VP-Hype is introduced, a framework that rethinks HSI classification by unifying the linear-time efficiency of State-Space Models (SSMs) with the relational modeling of Transformers in a novel hybrid architecture and addressing the label-scarcity problem by integrating dual-modal Visual and Textual Prompts.

Abstract

Accurate classification of hyperspectral imagery (HSI) is often frustrated by the tension between high-dimensional spectral data and the extreme scarcity of labeled training samples. While hierarchical models like LoLA-SpecViT have demonstrated the power of local windowed attention and parameter-efficient fine-tuning, the quadratic complexity of standard Transformers remains a barrier to scaling. We introduce VP-Hype, a framework that rethinks HSI classification by unifying the linear-time efficiency of State-Space Models (SSMs) with the relational modeling of Transformers in a novel hybrid architecture. Building on a robust 3D-CNN spectral front-end, VP-Hype replaces conventional attention blocks with a Hybrid Mamba-Transformer backbone to capture long-range dependencies with significantly reduced computational overhead. Furthermore, we address the label-scarcity problem by integrating dual-modal Visual and Textual Prompts that provide context-aware guidance for the feature extraction process. Our experimental evaluation demonstrates that VP-Hype establishes a new state of the art in low-data regimes. Specifically, with a training sample distribution of only 2\%, the model achieves Overall Accuracy (OA) of 99.69\% on the Salinas dataset and 99.45\% on the Longkou dataset. These results suggest that the convergence of hybrid sequence modeling and multi-modal prompting provides a robust path forward for high-performance, sample-efficient remote sensing.
Paper Structure (35 sections, 22 equations, 4 figures, 11 tables, 1 algorithm)
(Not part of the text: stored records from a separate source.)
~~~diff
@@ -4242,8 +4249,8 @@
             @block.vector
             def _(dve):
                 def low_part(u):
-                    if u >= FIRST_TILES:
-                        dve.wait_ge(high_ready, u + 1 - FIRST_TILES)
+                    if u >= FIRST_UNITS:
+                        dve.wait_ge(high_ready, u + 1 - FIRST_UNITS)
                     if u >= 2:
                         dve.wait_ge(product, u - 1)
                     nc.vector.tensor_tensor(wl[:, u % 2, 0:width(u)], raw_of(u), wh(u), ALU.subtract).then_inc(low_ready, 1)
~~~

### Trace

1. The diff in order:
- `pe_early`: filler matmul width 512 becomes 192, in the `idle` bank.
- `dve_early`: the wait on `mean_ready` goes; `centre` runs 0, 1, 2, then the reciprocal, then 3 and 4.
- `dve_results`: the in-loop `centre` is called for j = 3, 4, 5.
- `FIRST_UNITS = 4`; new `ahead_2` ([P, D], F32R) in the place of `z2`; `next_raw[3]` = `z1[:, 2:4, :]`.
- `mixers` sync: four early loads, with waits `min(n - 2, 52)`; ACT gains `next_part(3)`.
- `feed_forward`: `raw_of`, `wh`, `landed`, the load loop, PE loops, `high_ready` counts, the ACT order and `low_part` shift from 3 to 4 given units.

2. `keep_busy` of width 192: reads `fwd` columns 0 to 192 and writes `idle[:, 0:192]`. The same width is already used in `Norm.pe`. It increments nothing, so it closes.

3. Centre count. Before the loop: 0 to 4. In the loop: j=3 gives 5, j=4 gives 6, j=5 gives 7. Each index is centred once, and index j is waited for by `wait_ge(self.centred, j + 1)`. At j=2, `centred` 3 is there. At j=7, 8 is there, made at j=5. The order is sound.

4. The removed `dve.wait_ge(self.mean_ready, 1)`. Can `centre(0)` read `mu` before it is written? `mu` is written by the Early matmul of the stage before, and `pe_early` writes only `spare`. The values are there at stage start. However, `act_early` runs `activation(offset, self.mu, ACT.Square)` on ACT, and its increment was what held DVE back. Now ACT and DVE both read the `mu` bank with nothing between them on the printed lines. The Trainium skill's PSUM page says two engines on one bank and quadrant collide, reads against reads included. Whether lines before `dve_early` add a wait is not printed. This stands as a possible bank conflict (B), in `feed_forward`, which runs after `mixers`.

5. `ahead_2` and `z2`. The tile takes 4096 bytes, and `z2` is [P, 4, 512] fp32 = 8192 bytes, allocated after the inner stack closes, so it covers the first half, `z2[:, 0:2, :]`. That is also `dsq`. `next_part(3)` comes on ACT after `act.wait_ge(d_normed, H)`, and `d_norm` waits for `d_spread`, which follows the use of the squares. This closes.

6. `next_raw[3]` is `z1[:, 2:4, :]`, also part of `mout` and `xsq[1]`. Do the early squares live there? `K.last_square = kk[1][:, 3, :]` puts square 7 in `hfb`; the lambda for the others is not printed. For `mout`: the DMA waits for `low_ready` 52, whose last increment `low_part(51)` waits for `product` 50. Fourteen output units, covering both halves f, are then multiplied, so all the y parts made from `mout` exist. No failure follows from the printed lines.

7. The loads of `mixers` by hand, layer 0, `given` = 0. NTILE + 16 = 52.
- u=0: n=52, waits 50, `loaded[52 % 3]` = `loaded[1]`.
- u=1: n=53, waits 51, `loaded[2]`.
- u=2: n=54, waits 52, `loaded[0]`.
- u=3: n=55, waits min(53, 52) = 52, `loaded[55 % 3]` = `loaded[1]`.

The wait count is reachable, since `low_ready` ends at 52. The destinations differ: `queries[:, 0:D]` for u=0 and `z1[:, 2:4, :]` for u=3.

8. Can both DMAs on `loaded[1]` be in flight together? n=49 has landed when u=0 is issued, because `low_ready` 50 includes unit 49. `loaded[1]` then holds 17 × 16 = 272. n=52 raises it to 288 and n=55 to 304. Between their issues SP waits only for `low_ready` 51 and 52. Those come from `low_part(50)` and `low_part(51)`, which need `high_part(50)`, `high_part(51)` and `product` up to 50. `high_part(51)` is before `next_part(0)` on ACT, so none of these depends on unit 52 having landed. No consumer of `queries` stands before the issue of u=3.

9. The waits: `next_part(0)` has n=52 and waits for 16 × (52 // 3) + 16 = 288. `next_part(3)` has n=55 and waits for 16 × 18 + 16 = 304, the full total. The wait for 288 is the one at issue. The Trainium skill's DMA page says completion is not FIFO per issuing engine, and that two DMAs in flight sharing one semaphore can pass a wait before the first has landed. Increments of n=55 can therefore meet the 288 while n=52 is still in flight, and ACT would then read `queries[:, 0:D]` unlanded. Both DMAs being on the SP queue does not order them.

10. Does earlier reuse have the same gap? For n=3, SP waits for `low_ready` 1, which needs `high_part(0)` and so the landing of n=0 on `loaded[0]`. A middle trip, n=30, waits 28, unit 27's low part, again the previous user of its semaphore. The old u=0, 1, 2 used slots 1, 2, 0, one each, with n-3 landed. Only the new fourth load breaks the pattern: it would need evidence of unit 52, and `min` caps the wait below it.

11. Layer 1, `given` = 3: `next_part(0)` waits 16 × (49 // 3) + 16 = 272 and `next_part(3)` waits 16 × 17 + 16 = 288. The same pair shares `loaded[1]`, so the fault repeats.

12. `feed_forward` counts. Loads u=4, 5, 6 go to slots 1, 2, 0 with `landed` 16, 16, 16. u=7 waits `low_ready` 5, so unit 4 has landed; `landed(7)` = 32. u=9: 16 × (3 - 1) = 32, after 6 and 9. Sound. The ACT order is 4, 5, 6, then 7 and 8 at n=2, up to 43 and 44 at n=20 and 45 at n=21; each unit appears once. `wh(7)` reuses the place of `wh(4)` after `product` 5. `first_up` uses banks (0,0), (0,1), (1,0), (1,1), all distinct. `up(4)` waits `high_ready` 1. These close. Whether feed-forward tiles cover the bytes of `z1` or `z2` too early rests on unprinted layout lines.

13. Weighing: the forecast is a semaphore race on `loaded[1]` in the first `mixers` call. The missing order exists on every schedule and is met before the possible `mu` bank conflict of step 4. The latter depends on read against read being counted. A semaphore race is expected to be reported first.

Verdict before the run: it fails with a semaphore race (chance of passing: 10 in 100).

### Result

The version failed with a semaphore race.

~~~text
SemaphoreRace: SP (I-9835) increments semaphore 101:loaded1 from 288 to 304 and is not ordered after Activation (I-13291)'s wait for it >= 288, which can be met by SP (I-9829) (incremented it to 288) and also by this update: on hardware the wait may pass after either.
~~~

This paper contains 35 sections, 22 equations, 4 figures, 11 tables, 1 algorithm.

Figures (4)

  • Figure 1: Comparison of performance metrics across nine hyperspectral image (HSI) classification models. All scores are normalized relative to the proposed VP-Hype, which demonstrates superior performance across all datasets (IP, UP, SA, LK, HH, HC), overall accuracy metrics (AA, Kappa), and computational efficiency.
  • Figure 2: Architecture of the proposed VP-Hype framework. The model combines a hybrid Mamba–Transformer backbone with visual–textual prompting for hyperspectral image classification. Task-specific text prompts encoded by CLIP and learnable visual prompts are fused via Text Conditional Spatial Prompt (TCSP) blocks and injected at multiple network stages. The prompt-enhanced features are progressively downsampled and finally passed to a classification head for prediction.
  • Figure 3: Visualization of hyperspectral data cubes and corresponding ground‐truth classification maps for the WHU‑Hi‑HongH, WHU‑Hi‑Longkou, and Salinas datasets: (a) hyperspectral image cube; (b) ground‑truth map.
  • Figure 4: Comparative classification performance on standard hyperspectral benchmarks: (I) Salinas, (II) WHU-Hi-LongKou, and (III) WHU-Hi-HongHu datasets. Ground truth and method predictions are presented with challenging regions highlighted (red boxes).